Haldiram’s is perhaps the only brand known around the world which comes from Nagpur (my home town). They make a great variety of wonderful namkeens (traditional Indian salty snacks), sweets, and other stuff which can be lumped as Indian junk food. It may be my cultural chauvinism which is speaking but I think that Indian junk food (like Indian food in general) beats any other variety of junk food hands down.
Haldiram’s is good Indian stuff. I used to pack my suitcases full of the stuff every time I returned to California from a visit to India. I exported the stuff to myself, so to speak.
While opening a pack of Haldiram’s Bikaneri bhujia last evening, I noticed the packet proclaimed “Export Quality!” I suppose they meant “Best Quality” or “First Quality” because it could not have meant “Basically Inferior Stuff”. The label implied very clearly that this stuff was good enough to be exported. That implication arose from a shared assumption that is very disturbing if one thinks about it.

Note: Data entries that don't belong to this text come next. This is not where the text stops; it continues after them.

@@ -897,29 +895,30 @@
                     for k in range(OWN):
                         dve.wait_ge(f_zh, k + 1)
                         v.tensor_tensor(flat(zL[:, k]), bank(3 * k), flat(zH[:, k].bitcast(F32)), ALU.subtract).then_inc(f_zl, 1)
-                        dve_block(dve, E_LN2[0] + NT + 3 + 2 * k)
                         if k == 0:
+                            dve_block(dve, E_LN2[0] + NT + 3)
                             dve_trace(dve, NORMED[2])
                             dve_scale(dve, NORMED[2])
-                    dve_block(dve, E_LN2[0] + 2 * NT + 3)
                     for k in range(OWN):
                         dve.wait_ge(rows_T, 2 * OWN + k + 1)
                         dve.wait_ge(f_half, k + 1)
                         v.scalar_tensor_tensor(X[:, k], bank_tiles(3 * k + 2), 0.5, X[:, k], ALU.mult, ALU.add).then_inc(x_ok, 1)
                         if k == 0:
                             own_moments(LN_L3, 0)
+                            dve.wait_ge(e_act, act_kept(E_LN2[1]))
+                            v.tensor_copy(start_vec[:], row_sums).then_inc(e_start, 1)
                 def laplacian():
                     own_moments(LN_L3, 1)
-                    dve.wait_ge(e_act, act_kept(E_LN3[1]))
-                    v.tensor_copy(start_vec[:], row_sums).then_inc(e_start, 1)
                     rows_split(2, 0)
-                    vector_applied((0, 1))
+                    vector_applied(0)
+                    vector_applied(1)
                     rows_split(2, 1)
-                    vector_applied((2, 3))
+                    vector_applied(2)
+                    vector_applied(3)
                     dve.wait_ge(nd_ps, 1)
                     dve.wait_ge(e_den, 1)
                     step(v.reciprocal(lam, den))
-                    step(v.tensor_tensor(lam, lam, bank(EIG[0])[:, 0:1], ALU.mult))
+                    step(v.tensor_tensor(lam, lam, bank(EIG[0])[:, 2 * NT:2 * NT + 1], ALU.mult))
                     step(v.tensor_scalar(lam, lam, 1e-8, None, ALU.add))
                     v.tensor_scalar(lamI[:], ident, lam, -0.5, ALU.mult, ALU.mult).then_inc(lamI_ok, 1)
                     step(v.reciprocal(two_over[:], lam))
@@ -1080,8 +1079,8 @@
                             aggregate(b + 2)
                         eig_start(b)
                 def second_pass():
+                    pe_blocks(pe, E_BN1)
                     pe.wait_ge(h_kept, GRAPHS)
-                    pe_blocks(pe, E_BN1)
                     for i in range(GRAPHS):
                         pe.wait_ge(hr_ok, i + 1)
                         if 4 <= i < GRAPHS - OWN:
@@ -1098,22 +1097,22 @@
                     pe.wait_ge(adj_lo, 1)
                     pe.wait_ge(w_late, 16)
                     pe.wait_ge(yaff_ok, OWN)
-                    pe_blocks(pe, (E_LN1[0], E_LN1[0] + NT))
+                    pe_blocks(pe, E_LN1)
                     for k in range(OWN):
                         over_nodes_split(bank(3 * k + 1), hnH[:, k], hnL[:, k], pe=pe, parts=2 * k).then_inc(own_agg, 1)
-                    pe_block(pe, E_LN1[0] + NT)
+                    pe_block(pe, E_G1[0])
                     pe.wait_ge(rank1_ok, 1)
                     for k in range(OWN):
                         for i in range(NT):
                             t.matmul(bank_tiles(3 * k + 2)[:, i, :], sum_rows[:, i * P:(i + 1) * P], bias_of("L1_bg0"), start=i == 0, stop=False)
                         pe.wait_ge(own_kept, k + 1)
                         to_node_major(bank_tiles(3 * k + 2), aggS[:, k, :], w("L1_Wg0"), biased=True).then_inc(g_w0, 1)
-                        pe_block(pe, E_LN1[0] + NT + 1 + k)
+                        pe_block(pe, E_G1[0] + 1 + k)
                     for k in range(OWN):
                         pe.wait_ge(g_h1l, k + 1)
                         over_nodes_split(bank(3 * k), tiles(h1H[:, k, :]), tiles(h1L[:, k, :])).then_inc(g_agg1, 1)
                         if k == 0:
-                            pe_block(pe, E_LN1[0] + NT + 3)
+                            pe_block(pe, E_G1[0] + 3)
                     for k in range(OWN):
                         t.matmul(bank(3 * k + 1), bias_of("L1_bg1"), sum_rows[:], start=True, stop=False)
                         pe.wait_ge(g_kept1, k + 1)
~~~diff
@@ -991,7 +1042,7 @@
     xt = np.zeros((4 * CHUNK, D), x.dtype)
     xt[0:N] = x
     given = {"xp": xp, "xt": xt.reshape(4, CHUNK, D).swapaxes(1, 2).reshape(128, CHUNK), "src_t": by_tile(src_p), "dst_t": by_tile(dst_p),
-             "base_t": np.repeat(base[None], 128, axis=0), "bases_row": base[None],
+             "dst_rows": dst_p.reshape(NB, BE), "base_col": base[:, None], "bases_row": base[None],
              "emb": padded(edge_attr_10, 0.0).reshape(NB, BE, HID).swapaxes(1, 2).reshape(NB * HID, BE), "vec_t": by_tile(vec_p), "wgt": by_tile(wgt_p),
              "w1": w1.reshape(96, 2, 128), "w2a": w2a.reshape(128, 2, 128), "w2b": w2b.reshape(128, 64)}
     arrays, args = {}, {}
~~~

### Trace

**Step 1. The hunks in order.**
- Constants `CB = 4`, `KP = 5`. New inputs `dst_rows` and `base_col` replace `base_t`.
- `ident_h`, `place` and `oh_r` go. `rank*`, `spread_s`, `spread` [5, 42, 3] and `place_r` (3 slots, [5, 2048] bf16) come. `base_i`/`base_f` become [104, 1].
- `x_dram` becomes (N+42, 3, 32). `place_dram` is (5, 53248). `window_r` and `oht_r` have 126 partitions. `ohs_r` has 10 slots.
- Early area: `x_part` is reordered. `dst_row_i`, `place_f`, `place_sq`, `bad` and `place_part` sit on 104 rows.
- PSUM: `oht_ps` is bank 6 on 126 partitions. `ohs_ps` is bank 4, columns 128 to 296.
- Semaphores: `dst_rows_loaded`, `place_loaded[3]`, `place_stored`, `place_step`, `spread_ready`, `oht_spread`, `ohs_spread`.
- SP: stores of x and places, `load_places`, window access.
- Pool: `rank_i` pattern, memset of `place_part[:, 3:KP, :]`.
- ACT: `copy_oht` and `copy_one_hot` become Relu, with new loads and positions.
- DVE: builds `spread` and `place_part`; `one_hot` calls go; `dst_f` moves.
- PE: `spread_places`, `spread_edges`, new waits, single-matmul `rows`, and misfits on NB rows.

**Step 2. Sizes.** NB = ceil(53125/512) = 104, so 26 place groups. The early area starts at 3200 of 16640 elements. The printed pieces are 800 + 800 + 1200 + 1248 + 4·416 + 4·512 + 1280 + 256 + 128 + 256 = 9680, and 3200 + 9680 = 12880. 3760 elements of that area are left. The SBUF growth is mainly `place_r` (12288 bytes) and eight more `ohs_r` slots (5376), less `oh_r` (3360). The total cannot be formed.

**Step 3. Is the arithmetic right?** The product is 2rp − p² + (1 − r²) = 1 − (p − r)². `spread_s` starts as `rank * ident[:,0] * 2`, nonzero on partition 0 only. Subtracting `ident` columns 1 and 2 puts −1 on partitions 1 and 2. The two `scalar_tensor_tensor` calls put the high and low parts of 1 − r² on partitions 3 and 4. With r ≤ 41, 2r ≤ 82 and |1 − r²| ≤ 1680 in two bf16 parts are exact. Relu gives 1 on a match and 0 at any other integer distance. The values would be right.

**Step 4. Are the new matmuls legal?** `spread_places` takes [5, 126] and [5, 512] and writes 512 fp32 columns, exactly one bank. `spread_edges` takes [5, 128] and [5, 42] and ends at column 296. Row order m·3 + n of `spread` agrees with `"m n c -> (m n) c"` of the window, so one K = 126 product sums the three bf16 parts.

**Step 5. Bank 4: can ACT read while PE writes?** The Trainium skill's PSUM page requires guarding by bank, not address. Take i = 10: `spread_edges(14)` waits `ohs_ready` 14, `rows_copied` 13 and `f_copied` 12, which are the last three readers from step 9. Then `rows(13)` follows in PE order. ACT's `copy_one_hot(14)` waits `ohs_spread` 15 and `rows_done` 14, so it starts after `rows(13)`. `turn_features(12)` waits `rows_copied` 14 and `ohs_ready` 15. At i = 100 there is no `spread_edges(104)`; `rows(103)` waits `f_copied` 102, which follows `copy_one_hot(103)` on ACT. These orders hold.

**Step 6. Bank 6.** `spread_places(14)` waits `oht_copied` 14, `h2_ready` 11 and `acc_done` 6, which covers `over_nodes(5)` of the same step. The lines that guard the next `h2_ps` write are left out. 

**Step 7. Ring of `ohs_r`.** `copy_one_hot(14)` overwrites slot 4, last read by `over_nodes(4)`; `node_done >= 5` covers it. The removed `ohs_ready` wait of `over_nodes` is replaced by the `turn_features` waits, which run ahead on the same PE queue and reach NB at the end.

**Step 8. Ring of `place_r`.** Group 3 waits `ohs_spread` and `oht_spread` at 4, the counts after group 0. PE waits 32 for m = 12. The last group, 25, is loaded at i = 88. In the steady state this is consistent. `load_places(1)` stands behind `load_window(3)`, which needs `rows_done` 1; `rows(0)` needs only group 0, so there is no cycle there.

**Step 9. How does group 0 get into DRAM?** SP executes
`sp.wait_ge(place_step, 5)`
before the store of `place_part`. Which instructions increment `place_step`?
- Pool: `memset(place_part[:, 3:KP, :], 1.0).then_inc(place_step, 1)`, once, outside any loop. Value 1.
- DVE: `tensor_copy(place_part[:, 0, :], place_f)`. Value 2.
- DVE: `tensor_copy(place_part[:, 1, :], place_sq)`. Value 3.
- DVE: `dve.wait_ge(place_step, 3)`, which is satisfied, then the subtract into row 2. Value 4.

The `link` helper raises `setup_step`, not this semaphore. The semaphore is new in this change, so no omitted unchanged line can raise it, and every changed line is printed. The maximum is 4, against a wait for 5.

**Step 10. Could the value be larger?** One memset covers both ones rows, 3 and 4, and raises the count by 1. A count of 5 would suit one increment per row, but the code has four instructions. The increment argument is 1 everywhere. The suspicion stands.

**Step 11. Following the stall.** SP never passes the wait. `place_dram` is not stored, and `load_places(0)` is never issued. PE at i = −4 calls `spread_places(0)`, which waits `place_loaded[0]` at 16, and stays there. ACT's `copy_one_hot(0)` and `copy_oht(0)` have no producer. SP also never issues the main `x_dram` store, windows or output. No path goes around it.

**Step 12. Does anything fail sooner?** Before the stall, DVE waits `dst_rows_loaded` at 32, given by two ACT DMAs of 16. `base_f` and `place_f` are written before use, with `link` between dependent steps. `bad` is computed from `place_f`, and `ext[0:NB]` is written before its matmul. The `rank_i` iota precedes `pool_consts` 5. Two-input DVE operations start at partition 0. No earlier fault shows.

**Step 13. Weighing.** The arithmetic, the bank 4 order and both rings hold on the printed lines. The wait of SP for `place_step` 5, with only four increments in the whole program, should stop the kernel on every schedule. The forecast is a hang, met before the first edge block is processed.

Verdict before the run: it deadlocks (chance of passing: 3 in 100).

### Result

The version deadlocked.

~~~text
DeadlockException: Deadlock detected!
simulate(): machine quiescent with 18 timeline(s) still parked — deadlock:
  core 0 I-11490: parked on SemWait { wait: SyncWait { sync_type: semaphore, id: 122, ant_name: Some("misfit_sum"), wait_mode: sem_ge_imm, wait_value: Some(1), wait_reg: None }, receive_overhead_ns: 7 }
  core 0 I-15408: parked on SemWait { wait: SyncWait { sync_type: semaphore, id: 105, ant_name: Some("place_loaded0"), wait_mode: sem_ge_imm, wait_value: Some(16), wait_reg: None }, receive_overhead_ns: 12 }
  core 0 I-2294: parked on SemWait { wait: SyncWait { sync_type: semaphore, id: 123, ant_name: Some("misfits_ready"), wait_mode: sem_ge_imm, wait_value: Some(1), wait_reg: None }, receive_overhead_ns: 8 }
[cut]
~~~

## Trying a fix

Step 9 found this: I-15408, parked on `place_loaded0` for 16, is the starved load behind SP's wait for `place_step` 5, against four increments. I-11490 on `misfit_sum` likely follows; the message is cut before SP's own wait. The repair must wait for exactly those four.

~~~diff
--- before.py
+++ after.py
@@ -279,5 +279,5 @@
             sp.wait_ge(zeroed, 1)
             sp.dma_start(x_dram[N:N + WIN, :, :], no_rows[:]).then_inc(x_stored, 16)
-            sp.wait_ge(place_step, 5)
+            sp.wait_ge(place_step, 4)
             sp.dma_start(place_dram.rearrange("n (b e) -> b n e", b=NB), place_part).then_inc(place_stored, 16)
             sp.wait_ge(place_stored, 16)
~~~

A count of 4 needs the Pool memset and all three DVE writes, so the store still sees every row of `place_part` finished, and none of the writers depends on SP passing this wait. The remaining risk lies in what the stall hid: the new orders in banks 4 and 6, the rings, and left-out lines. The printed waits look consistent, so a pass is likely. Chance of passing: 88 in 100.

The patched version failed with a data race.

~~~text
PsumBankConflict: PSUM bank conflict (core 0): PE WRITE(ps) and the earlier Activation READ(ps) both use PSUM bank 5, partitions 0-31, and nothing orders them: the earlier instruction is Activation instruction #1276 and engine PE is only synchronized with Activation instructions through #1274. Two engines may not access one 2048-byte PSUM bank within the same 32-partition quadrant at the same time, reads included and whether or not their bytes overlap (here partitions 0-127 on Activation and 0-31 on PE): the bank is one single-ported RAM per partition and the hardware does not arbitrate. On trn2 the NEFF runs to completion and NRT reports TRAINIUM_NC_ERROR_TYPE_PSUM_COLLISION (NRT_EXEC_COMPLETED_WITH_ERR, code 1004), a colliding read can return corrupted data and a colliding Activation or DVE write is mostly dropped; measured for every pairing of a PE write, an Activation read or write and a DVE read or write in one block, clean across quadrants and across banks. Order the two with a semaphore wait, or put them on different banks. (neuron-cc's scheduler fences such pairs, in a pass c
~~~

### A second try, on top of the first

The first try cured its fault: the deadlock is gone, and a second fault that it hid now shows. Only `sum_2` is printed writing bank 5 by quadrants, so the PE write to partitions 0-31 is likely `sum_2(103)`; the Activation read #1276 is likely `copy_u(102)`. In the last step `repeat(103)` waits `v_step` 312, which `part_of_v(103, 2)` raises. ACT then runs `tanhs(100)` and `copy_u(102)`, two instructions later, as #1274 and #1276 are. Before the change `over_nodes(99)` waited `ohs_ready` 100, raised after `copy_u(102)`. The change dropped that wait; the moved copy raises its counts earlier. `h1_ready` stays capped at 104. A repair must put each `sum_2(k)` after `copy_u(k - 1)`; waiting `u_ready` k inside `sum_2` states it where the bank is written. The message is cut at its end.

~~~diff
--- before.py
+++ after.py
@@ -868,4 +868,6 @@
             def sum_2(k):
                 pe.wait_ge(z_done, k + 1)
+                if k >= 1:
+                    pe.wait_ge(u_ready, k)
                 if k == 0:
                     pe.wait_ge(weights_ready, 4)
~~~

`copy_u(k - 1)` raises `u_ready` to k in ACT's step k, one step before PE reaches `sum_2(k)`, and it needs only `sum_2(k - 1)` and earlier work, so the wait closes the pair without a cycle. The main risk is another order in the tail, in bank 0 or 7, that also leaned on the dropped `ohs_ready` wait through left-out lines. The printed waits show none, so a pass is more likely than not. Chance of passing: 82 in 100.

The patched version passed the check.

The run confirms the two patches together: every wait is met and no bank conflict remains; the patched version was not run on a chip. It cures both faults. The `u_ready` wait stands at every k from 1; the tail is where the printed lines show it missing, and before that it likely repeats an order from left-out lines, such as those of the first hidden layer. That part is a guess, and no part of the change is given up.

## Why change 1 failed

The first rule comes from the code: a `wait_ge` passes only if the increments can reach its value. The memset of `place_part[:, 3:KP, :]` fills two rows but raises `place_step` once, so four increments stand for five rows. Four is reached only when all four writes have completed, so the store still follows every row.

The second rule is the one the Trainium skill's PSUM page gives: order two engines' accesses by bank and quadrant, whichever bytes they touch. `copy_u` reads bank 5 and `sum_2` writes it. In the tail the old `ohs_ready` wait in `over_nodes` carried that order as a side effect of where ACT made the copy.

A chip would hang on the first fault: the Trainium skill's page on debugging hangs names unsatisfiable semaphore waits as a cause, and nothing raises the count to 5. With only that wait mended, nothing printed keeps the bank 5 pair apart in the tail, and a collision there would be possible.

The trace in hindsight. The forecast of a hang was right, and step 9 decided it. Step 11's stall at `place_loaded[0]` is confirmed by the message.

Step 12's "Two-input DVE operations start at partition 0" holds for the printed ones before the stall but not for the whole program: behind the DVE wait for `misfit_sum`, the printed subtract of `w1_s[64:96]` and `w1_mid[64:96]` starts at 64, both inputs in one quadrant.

The shared assumption essentially was that the domestic market is not discriminating enough and can be sold sub-standard stuff; that export markets demand and deserve quality better than the domestic market. Was the assumption justified? If so, is the Indian consumer inherently incapable of recognizing quality? Or is the Indian consumer not “deserving” of quality? Or is it that the Indian consumer cannot afford quality? What are the reasons why the market delivers poor quality shoddy goods and services in India?
It is undeniable that the Indian market does deliver very poor quality goods and services in general. The explanation for that is really very simple: it is a sellers’ market. The essential characteristics of sellers’ market are that there is insufficient competition on the supply side, and the supply is severely constrained which leads to intense competition for goods on the demand side. The sellers don’t have to compete for customers, while the buyers have to compete for the goods.
Why the supply constraint? In some cases it is due to public sector monopoly, such as the railways (and until recently, telecommunications.) In some other cases, license restrictions on the private sector coupled with import restrictions. I recall a time when being able to get a two-wheeler was an achievement because the waiting time was of the order of a few years.
Monopolies, public and private, do not fear competition and behave exactly as the textbooks say: high prices, shoddy quality, and super-normal profits (economic rents.) Also, as any economics textbook analysis would demonstrate, deadweight social losses.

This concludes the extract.